Analysis: Risk of global recession falls substantially


Asia Pacific, Middle East, Africa lead the world’s growth


After global growth exceeded expectations in 2023, businesses’ perceived probability of a global recession has fallen substantially in 2024, according to Oxford Economics data.


Oxford’s global risk survey in January showed a recession probability of 7.2% — less than half of what it was in October 2023.



“That links to broader economic data that show that in some markets growth has been stronger than expected,” Oxford Economics Director of EMEA Macro Consulting Graeme Harrison said in a mid-February presentation to Grant Thornton International personnel on current macroeconomic conditions.





Some regions are lagging


While the outlook for global real GDP growth in 2024 remains above 2%, the growth rate is expected to be a few tenths of a percentage point slower than in 2023. That’s mostly due to conditions in the Eurozone, the UK and Latin America, all of which are expected to produce real GDP growth of less than 1%, lagging behind the rest of the world.


Canada, where consumer spending is getting hammered by the dual blows of mortgage payment hikes and persistent inflation, is also weathering economic struggles. Meanwhile, Asia Pacific, the Middle East and Africa are forecasted to lead the world’s real GDP growth this year, with the United States close behind. Surprising resilience in the U.S. economy played a major role in the better-than-expected global growth results for 2023.


Oxford’s analysis also shows that:

  • Although inflation has fallen substantially from the historic highs of 2022 and early 2023, interest rate reductions are expected to be gradual, beginning around the middle of 2024.
  • Real export growth (excluding oil) is expected to be tepid in the United States, China, Japan and the UK this year as global trade will remain sluggish.
  • Industrial production is expected to outpace broader economic growth in 2024 as it catches up with the wider economy after lagging in 2022 and 2023.

The Oxford forecast mirrored the sentiments expressed by U.S. finance leaders in Grant Thornton’s CFO survey for the fourth quarter of 2023. In that survey, CFOs expressed surging confidence in supply chain functions, cost controls and meeting labor needs at a time when stock markets in the United States were also experiencing an upswing.

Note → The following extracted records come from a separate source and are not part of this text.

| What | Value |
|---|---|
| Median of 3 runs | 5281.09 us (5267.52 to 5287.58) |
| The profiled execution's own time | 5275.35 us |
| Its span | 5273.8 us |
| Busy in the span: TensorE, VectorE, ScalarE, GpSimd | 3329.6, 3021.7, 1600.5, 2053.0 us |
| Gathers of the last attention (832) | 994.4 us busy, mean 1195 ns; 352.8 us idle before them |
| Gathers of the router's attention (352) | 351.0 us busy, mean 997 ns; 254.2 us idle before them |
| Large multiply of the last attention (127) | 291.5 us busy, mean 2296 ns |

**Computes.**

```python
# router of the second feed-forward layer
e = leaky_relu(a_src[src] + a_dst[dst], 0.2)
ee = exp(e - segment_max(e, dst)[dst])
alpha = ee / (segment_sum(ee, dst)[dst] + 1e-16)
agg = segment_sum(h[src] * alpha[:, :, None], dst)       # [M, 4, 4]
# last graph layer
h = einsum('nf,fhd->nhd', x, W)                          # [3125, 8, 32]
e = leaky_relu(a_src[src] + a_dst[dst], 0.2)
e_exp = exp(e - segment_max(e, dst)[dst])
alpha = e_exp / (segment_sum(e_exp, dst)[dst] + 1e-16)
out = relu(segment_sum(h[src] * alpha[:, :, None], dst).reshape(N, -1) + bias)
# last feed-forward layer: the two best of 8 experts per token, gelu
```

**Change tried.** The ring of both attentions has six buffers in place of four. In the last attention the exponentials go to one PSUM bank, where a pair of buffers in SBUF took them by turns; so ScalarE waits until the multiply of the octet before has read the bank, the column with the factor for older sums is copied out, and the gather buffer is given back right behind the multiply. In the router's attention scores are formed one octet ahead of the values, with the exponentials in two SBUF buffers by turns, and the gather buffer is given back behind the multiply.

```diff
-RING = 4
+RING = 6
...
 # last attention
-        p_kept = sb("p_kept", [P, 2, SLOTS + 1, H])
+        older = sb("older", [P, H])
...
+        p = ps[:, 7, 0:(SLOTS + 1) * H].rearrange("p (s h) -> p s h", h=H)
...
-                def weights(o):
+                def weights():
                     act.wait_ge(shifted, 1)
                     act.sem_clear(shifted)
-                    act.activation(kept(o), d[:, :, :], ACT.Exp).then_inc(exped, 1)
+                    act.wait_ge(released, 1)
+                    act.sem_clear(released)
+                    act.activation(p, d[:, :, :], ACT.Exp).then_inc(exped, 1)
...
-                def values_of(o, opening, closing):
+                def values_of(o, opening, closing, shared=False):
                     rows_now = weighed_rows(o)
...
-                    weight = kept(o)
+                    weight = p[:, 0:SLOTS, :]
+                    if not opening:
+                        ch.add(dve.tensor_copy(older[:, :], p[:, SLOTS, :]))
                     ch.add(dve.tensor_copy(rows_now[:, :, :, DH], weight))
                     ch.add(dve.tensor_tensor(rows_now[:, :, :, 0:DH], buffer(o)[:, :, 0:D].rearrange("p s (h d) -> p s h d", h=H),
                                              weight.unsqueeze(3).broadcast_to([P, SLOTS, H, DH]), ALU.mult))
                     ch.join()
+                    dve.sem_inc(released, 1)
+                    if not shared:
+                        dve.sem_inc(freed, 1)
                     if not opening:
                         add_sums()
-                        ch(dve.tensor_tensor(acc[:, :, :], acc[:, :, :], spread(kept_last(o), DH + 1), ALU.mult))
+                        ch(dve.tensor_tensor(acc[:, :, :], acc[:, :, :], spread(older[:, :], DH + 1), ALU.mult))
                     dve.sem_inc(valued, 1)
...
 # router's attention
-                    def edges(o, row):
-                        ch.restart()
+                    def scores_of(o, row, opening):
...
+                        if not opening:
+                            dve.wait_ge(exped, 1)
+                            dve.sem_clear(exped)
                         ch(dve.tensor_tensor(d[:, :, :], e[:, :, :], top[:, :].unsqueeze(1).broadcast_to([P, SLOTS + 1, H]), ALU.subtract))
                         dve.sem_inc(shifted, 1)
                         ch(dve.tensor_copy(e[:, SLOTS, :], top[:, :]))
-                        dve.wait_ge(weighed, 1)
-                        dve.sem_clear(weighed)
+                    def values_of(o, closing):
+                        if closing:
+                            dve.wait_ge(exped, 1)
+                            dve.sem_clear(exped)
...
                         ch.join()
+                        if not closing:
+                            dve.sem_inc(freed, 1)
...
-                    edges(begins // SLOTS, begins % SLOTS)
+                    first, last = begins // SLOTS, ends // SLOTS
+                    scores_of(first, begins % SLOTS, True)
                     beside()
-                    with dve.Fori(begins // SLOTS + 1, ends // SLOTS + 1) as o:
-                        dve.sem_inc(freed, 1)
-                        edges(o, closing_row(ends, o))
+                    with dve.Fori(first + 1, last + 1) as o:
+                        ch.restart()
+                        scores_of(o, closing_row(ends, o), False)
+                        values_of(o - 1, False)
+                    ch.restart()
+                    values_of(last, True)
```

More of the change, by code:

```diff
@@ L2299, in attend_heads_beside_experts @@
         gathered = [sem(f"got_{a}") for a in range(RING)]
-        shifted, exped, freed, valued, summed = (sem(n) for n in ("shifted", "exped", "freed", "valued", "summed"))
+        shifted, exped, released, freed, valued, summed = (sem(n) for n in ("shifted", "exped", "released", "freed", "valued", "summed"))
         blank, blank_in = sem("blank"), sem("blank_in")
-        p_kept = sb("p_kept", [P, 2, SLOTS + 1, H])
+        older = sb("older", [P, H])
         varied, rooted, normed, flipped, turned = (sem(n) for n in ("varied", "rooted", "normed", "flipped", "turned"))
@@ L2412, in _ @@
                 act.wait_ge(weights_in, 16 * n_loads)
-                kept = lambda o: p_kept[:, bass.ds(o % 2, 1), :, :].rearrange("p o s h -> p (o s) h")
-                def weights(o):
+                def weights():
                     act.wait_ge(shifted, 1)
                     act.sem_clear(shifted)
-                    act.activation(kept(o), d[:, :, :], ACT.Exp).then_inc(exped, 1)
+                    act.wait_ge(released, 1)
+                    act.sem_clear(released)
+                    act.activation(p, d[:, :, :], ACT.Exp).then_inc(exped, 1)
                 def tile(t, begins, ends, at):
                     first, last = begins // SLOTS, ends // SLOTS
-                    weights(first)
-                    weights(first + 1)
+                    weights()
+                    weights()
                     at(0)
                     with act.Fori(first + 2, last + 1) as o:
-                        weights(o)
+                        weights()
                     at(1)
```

As economies build on that confidence, Harrison said growth will be stronger in the second half of 2024, with inflation continuing to decrease and interest rate cuts beginning. He expects inflation to fall back toward target rates of approximately 2% around the end of 2024.


“It will take interest rates longer to come back down toward previous low levels,” he said. “Central banks will exert quite a bit of caution, but still, it’s positive that we think interest rates have now peaked and will come down sooner than we had predicted six months ago.”




An upbeat outlook


Oxford data shows that labor markets remain tight, particularly in advanced economies, with low unemployment and large numbers of job openings. But Harrison said wage growth pressures should ease as general inflation numbers continue to fall.

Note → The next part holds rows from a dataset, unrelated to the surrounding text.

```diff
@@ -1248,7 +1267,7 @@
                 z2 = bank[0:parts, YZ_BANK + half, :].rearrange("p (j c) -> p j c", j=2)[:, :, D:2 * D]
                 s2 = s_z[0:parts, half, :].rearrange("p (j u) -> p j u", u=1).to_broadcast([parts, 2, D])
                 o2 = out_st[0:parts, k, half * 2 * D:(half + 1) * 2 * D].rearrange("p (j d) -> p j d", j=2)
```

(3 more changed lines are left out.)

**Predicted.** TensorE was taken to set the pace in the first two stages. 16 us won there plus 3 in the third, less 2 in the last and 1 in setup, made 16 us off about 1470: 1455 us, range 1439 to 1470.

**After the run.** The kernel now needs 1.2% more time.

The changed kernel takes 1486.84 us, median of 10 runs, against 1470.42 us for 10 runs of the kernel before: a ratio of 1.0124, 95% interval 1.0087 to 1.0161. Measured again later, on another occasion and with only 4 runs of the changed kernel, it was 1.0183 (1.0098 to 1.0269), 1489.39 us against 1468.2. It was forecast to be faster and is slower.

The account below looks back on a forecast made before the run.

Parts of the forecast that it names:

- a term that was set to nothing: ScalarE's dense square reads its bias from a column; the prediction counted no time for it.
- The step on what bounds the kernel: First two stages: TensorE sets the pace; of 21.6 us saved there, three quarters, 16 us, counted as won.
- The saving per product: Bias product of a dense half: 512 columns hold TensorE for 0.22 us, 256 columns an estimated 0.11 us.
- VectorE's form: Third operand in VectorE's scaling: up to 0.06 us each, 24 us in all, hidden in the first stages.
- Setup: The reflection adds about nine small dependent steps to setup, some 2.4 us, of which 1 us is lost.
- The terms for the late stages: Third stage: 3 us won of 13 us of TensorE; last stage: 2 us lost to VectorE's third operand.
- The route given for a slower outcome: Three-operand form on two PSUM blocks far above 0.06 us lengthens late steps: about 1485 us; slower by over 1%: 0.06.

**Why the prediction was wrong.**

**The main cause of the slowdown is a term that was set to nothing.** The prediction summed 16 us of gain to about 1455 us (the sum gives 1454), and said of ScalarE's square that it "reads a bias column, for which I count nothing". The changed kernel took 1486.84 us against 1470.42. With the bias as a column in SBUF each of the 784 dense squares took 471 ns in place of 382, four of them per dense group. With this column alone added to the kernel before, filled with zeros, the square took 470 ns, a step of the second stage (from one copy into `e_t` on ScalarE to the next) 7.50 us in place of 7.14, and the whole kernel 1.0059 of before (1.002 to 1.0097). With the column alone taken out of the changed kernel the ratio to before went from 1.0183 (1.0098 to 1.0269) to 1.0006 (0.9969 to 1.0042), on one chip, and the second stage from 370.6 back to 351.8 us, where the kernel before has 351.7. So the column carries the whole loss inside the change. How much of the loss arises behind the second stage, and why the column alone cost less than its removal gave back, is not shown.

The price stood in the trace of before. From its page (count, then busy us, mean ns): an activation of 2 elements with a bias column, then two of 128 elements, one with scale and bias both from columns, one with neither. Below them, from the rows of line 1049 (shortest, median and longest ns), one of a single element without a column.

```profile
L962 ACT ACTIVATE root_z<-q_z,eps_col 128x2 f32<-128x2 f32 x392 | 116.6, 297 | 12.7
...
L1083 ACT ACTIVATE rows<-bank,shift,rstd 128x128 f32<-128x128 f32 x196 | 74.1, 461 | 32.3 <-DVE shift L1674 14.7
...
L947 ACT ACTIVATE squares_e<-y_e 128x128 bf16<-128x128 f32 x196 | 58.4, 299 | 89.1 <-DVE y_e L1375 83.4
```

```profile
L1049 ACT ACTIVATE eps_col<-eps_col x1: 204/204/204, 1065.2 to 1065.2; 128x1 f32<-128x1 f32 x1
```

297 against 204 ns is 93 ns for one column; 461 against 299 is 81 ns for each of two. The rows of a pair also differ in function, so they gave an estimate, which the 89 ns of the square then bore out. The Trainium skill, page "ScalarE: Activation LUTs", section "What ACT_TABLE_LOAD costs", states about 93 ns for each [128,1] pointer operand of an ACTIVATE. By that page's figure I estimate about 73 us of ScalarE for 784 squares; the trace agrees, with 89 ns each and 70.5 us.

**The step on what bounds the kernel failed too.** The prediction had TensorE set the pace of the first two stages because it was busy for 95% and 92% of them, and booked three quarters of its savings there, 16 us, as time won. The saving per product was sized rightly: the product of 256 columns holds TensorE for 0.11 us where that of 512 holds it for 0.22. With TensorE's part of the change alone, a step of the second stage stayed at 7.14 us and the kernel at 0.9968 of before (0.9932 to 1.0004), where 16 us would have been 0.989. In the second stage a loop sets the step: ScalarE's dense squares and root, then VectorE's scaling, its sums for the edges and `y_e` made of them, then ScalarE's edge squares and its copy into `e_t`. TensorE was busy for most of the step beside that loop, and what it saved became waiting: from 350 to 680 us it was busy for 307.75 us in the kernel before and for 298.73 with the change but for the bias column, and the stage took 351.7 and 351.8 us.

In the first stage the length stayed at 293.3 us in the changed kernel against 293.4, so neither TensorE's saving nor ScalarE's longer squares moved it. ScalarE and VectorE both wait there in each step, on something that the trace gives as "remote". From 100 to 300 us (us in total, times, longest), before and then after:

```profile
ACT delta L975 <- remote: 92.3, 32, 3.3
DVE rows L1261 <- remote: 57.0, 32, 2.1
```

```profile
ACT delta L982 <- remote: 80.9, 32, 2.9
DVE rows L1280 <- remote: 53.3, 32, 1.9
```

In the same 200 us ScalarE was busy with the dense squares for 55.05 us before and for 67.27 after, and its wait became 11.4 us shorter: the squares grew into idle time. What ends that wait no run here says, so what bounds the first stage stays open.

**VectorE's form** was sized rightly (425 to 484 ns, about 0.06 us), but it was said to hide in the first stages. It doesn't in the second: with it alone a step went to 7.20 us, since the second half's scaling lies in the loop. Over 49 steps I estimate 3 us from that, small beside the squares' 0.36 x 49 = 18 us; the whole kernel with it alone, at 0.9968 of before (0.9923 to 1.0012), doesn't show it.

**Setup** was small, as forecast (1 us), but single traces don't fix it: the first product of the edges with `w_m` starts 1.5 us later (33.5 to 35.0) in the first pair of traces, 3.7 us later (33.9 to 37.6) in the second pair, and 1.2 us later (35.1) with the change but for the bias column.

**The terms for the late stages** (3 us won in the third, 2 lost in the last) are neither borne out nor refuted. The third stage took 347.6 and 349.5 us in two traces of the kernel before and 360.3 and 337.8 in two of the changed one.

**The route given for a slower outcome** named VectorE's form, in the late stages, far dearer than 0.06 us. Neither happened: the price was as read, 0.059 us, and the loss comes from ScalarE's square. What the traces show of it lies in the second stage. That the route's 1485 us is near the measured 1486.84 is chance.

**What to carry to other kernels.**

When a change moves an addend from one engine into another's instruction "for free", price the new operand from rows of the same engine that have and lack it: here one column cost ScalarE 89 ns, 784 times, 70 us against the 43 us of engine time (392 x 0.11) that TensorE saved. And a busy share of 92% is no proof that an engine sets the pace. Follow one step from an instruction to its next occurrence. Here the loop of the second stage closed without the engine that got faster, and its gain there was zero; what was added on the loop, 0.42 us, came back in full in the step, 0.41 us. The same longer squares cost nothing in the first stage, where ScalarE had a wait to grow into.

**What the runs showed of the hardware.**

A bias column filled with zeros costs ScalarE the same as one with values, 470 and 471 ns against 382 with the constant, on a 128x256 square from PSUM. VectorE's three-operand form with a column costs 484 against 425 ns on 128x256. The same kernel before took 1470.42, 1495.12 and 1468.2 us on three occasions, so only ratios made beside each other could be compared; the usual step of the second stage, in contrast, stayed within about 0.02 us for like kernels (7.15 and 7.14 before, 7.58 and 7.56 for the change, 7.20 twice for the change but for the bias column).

The fairly strong predictions for the world economy come with a few caveats. First, if interest rate reductions don’t commence, a lengthy period of high rates could put a freeze on credit and spark several years of meager growth. Second, escalated tensions in the Middle East or between China and Taiwan could trigger consequences ranging from an oil price spike to trade and technological barriers against China that could have serious global economic consequences.

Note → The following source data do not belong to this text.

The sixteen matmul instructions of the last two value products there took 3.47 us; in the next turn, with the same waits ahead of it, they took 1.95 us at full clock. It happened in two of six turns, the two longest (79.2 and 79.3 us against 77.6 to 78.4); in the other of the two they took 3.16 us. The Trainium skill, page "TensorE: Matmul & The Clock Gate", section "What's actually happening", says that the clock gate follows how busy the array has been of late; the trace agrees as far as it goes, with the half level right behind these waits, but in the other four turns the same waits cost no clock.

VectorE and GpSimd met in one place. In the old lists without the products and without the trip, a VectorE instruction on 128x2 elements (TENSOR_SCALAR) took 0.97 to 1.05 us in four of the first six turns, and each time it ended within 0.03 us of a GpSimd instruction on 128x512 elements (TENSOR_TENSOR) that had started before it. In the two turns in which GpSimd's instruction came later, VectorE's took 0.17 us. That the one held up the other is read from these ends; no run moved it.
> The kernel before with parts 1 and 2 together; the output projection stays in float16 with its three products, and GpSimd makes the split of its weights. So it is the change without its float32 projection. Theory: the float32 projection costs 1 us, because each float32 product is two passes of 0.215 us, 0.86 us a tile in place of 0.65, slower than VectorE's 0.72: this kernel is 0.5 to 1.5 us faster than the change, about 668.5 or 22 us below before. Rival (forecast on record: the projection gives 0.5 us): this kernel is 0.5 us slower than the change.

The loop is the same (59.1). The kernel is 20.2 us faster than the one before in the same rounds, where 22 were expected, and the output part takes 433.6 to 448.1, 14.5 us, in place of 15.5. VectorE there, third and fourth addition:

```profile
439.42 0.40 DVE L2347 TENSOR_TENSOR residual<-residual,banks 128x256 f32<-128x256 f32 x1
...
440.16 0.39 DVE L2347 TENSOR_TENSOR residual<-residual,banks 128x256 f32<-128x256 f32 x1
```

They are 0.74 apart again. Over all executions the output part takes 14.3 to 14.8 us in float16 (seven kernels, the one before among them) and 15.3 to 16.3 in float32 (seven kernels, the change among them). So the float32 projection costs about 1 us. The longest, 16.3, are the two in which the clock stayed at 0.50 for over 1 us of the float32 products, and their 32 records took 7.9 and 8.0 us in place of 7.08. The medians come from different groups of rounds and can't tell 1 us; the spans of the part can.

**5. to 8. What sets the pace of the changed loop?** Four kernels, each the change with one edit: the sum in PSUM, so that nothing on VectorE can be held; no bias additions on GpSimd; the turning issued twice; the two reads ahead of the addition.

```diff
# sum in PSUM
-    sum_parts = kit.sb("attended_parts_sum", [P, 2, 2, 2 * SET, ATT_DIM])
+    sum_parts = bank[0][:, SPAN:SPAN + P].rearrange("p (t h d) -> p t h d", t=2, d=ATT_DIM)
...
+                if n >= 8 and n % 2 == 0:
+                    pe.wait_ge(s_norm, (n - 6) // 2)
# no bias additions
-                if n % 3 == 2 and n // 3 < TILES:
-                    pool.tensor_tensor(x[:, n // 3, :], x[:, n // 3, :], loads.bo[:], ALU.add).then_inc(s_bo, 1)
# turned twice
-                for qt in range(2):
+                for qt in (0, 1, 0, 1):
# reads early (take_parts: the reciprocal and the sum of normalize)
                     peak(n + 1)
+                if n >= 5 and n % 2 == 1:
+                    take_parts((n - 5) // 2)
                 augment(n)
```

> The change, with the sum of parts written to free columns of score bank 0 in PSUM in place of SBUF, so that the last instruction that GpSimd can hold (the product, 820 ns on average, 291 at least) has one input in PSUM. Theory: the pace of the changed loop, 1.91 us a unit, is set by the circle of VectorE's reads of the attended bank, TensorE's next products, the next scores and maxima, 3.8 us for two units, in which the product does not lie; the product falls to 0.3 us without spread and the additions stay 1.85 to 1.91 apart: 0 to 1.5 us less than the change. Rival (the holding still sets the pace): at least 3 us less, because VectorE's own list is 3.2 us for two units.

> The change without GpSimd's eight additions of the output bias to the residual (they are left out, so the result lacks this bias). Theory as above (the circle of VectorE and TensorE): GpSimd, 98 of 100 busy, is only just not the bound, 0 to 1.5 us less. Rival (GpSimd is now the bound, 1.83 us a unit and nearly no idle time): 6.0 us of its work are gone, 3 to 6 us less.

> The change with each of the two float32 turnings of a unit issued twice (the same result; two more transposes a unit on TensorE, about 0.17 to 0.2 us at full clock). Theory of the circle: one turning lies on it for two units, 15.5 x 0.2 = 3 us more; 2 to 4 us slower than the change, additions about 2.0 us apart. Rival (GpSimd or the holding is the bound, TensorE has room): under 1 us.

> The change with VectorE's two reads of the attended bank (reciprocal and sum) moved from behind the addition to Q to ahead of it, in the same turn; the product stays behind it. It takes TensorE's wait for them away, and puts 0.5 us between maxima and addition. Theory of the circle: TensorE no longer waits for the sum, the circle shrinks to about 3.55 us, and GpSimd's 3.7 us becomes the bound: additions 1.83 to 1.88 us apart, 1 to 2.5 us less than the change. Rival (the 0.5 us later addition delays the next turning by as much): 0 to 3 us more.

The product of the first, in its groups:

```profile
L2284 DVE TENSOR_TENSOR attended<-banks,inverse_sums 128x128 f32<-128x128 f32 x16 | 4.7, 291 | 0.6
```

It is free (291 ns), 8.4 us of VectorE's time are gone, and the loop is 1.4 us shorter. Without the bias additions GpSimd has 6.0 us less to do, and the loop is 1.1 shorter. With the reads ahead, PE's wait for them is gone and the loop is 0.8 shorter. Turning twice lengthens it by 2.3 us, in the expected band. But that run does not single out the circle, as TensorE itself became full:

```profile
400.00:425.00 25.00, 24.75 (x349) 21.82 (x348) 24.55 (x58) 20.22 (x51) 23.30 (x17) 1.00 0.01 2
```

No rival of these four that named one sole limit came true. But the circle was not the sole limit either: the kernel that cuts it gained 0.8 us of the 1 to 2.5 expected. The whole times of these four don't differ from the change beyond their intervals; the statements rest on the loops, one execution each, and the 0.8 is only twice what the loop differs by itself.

Conflict in the Middle East already is causing uncertainty in the oil price outlook and an uptick in freight rates as attacks on commercial vessels in the popular Red Sea corridor through the Suez Canal have disrupted shipping. An Oxford chart shows that an alternate route — around the Cape of Good Hope on the southern tip of Africa — can take up to two weeks longer for a typical shipping journey from Shanghai to Rotterdam.


Nonetheless, Oxford predicts that the Red Sea attacks are unlikely to severely disrupt efforts to curb inflation in Europe. And globally, Oxford’s outlook for growth is optimistic, particularly for the second half of the year.


“Generally, it’s quite an upbeat outlook for 2024,” Harrison said, “much stronger than anybody predicted before.”